§ **Work to be completed**:
Print every record exactly.

§ **Records for processing**:
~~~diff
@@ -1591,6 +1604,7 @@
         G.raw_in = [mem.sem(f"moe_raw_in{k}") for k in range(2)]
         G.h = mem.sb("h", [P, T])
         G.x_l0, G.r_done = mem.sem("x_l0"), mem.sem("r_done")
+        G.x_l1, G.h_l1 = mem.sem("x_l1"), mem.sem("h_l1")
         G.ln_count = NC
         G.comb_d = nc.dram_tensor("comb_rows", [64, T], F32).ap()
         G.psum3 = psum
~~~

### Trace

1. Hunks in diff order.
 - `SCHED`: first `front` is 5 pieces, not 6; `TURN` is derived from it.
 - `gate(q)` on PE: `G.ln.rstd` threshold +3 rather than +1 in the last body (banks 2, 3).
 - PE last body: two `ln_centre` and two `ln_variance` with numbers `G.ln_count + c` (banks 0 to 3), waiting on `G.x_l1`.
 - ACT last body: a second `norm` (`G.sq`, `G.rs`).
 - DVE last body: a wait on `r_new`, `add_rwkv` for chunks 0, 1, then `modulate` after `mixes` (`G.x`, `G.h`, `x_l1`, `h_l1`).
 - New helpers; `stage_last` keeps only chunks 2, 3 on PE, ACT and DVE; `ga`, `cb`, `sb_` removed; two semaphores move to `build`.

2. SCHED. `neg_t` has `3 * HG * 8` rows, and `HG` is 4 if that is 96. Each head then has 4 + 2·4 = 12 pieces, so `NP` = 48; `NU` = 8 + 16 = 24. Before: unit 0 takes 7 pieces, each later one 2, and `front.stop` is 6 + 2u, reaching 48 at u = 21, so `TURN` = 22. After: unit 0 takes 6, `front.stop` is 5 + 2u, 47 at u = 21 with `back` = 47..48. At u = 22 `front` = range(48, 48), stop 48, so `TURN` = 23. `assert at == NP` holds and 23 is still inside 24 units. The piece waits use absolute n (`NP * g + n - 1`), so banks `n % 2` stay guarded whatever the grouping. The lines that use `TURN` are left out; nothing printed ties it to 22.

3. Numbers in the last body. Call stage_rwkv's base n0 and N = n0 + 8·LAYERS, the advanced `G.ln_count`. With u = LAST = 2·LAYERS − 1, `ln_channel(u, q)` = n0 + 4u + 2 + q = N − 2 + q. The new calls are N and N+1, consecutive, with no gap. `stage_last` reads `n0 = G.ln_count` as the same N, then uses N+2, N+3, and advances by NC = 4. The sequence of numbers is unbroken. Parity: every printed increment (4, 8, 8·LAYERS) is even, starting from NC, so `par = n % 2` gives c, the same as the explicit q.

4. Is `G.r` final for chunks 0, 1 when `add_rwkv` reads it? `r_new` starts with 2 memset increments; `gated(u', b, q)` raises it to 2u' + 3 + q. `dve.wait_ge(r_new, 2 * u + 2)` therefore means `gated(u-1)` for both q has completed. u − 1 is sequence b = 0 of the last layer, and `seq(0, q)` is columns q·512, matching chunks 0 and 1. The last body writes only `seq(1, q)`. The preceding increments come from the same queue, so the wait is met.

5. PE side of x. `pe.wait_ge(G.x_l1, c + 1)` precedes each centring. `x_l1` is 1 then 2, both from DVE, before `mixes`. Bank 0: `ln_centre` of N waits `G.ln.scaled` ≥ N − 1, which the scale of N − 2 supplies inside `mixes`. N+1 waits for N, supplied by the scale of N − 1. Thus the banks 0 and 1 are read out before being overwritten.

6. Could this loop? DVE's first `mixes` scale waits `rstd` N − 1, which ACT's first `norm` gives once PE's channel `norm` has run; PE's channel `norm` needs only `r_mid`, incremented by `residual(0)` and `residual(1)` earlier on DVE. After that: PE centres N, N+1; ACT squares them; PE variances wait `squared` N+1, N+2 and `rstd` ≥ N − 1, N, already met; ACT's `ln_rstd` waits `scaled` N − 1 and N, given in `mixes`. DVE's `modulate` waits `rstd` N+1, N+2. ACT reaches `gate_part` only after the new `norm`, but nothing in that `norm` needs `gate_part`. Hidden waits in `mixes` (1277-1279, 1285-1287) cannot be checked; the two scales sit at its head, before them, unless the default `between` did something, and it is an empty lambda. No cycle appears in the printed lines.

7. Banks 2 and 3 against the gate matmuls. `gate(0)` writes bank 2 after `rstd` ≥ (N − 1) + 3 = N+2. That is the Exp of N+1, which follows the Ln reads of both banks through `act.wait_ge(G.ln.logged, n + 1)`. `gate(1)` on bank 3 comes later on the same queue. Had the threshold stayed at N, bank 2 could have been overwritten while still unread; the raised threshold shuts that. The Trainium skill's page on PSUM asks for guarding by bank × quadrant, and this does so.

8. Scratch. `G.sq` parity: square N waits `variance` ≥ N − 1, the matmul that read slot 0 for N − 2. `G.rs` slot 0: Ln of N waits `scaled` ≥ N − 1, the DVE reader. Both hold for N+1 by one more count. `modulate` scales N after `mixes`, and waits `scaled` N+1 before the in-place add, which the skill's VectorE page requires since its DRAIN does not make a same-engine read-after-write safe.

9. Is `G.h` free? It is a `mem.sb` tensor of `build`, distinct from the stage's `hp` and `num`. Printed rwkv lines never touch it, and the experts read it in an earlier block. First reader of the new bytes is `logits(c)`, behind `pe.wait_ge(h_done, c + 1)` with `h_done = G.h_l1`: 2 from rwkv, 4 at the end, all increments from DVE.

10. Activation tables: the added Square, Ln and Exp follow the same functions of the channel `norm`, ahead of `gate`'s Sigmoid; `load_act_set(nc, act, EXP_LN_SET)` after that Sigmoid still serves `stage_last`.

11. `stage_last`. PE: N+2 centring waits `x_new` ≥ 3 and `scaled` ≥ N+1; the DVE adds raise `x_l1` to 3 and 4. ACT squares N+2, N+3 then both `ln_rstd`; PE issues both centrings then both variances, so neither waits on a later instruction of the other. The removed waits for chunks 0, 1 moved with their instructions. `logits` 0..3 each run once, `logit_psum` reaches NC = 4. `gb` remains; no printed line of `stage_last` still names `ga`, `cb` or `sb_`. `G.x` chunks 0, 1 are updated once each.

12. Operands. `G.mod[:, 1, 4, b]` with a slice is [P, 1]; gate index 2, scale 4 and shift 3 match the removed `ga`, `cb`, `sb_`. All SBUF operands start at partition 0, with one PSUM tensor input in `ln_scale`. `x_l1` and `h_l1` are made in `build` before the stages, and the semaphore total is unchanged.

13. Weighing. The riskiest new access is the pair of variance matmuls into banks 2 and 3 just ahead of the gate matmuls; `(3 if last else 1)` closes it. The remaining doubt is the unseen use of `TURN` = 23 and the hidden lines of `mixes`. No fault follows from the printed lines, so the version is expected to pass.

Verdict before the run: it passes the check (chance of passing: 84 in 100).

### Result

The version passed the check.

§ **Answer to the exercise**:
~~~diff
@@ -1591,6 +1604,7 @@
         G.raw_in = [mem.sem(f"moe_raw_in{k}") for k in range(2)]
         G.h = mem.sb("h", [P, T])
         G.x_l0, G.r_done = mem.sem("x_l0"), mem.sem("r_done")
+        G.x_l1, G.h_l1 = mem.sem("x_l1"), mem.sem("h_l1")
         G.ln_count = NC
         G.comb_d = nc.dram_tensor("comb_rows", [64, T], F32).ap()
         G.psum3 = psum
~~~

### Trace

1. Hunks in diff order.
 - `SCHED`: first `front` is 5 pieces, not 6; `TURN` is derived from it.
 - `gate(q)` on PE: `G.ln.rstd` threshold +3 rather than +1 in the last body (banks 2, 3).
 - PE last body: two `ln_centre` and two `ln_variance` with numbers `G.ln_count + c` (banks 0 to 3), waiting on `G.x_l1`.
 - ACT last body: a second `norm` (`G.sq`, `G.rs`).
 - DVE last body: a wait on `r_new`, `add_rwkv` for chunks 0, 1, then `modulate` after `mixes` (`G.x`, `G.h`, `x_l1`, `h_l1`).
 - New helpers; `stage_last` keeps only chunks 2, 3 on PE, ACT and DVE; `ga`, `cb`, `sb_` removed; two semaphores move to `build`.

2. SCHED. `neg_t` has `3 * HG * 8` rows, and `HG` is 4 if that is 96. Each head then has 4 + 2·4 = 12 pieces, so `NP` = 48; `NU` = 8 + 16 = 24. Before: unit 0 takes 7 pieces, each later one 2, and `front.stop` is 6 + 2u, reaching 48 at u = 21, so `TURN` = 22. After: unit 0 takes 6, `front.stop` is 5 + 2u, 47 at u = 21 with `back` = 47..48. At u = 22 `front` = range(48, 48), stop 48, so `TURN` = 23. `assert at == NP` holds and 23 is still inside 24 units. The piece waits use absolute n (`NP * g + n - 1`), so banks `n % 2` stay guarded whatever the grouping. The lines that use `TURN` are left out; nothing printed ties it to 22.

3. Numbers in the last body. Call stage_rwkv's base n0 and N = n0 + 8·LAYERS, the advanced `G.ln_count`. With u = LAST = 2·LAYERS − 1, `ln_channel(u, q)` = n0 + 4u + 2 + q = N − 2 + q. The new calls are N and N+1, consecutive, with no gap. `stage_last` reads `n0 = G.ln_count` as the same N, then uses N+2, N+3, and advances by NC = 4. The sequence of numbers is unbroken. Parity: every printed increment (4, 8, 8·LAYERS) is even, starting from NC, so `par = n % 2` gives c, the same as the explicit q.

4. Is `G.r` final for chunks 0, 1 when `add_rwkv` reads it? `r_new` starts with 2 memset increments; `gated(u', b, q)` raises it to 2u' + 3 + q. `dve.wait_ge(r_new, 2 * u + 2)` therefore means `gated(u-1)` for both q has completed. u − 1 is sequence b = 0 of the last layer, and `seq(0, q)` is columns q·512, matching chunks 0 and 1. The last body writes only `seq(1, q)`. The preceding increments come from the same queue, so the wait is met.

5. PE side of x. `pe.wait_ge(G.x_l1, c + 1)` precedes each centring. `x_l1` is 1 then 2, both from DVE, before `mixes`. Bank 0: `ln_centre` of N waits `G.ln.scaled` ≥ N − 1, which the scale of N − 2 supplies inside `mixes`. N+1 waits for N, supplied by the scale of N − 1. Thus the banks 0 and 1 are read out before being overwritten.

6. Could this loop? DVE's first `mixes` scale waits `rstd` N − 1, which ACT's first `norm` gives once PE's channel `norm` has run; PE's channel `norm` needs only `r_mid`, incremented by `residual(0)` and `residual(1)` earlier on DVE. After that: PE centres N, N+1; ACT squares them; PE variances wait `squared` N+1, N+2 and `rstd` ≥ N − 1, N, already met; ACT's `ln_rstd` waits `scaled` N − 1 and N, given in `mixes`. DVE's `modulate` waits `rstd` N+1, N+2. ACT reaches `gate_part` only after the new `norm`, but nothing in that `norm` needs `gate_part`. Hidden waits in `mixes` (1277-1279, 1285-1287) cannot be checked; the two scales sit at its head, before them, unless the default `between` did something, and it is an empty lambda. No cycle appears in the printed lines.

7. Banks 2 and 3 against the gate matmuls. `gate(0)` writes bank 2 after `rstd` ≥ (N − 1) + 3 = N+2. That is the Exp of N+1, which follows the Ln reads of both banks through `act.wait_ge(G.ln.logged, n + 1)`. `gate(1)` on bank 3 comes later on the same queue. Had the threshold stayed at N, bank 2 could have been overwritten while still unread; the raised threshold shuts that. The Trainium skill's page on PSUM asks for guarding by bank × quadrant, and this does so.

8. Scratch. `G.sq` parity: square N waits `variance` ≥ N − 1, the matmul that read slot 0 for N − 2. `G.rs` slot 0: Ln of N waits `scaled` ≥ N − 1, the DVE reader. Both hold for N+1 by one more count. `modulate` scales N after `mixes`, and waits `scaled` N+1 before the in-place add, which the skill's VectorE page requires since its DRAIN does not make a same-engine read-after-write safe.

9. Is `G.h` free? It is a `mem.sb` tensor of `build`, distinct from the stage's `hp` and `num`. Printed rwkv lines never touch it, and the experts read it in an earlier block. First reader of the new bytes is `logits(c)`, behind `pe.wait_ge(h_done, c + 1)` with `h_done = G.h_l1`: 2 from rwkv, 4 at the end, all increments from DVE.

10. Activation tables: the added Square, Ln and Exp follow the same functions of the channel `norm`, ahead of `gate`'s Sigmoid; `load_act_set(nc, act, EXP_LN_SET)` after that Sigmoid still serves `stage_last`.

11. `stage_last`. PE: N+2 centring waits `x_new` ≥ 3 and `scaled` ≥ N+1; the DVE adds raise `x_l1` to 3 and 4. ACT squares N+2, N+3 then both `ln_rstd`; PE issues both centrings then both variances, so neither waits on a later instruction of the other. The removed waits for chunks 0, 1 moved with their instructions. `logits` 0..3 each run once, `logit_psum` reaches NC = 4. `gb` remains; no printed line of `stage_last` still names `ga`, `cb` or `sb_`. `G.x` chunks 0, 1 are updated once each.

12. Operands. `G.mod[:, 1, 4, b]` with a slice is [P, 1]; gate index 2, scale 4 and shift 3 match the removed `ga`, `cb`, `sb_`. All SBUF operands start at partition 0, with one PSUM tensor input in `ln_scale`. `x_l1` and `h_l1` are made in `build` before the stages, and the semaphore total is unchanged.

13. Weighing. The riskiest new access is the pair of variance matmuls into banks 2 and 3 just ahead of the gate matmuls; `(3 if last else 1)` closes it. The remaining doubt is the unseen use of `TURN` = 23 and the hidden lines of `mixes`. No fault follows from the printed lines, so the version is expected to pass.

Verdict before the run: it passes the check (chance of passing: 84 in 100).

### Result

The version passed the check.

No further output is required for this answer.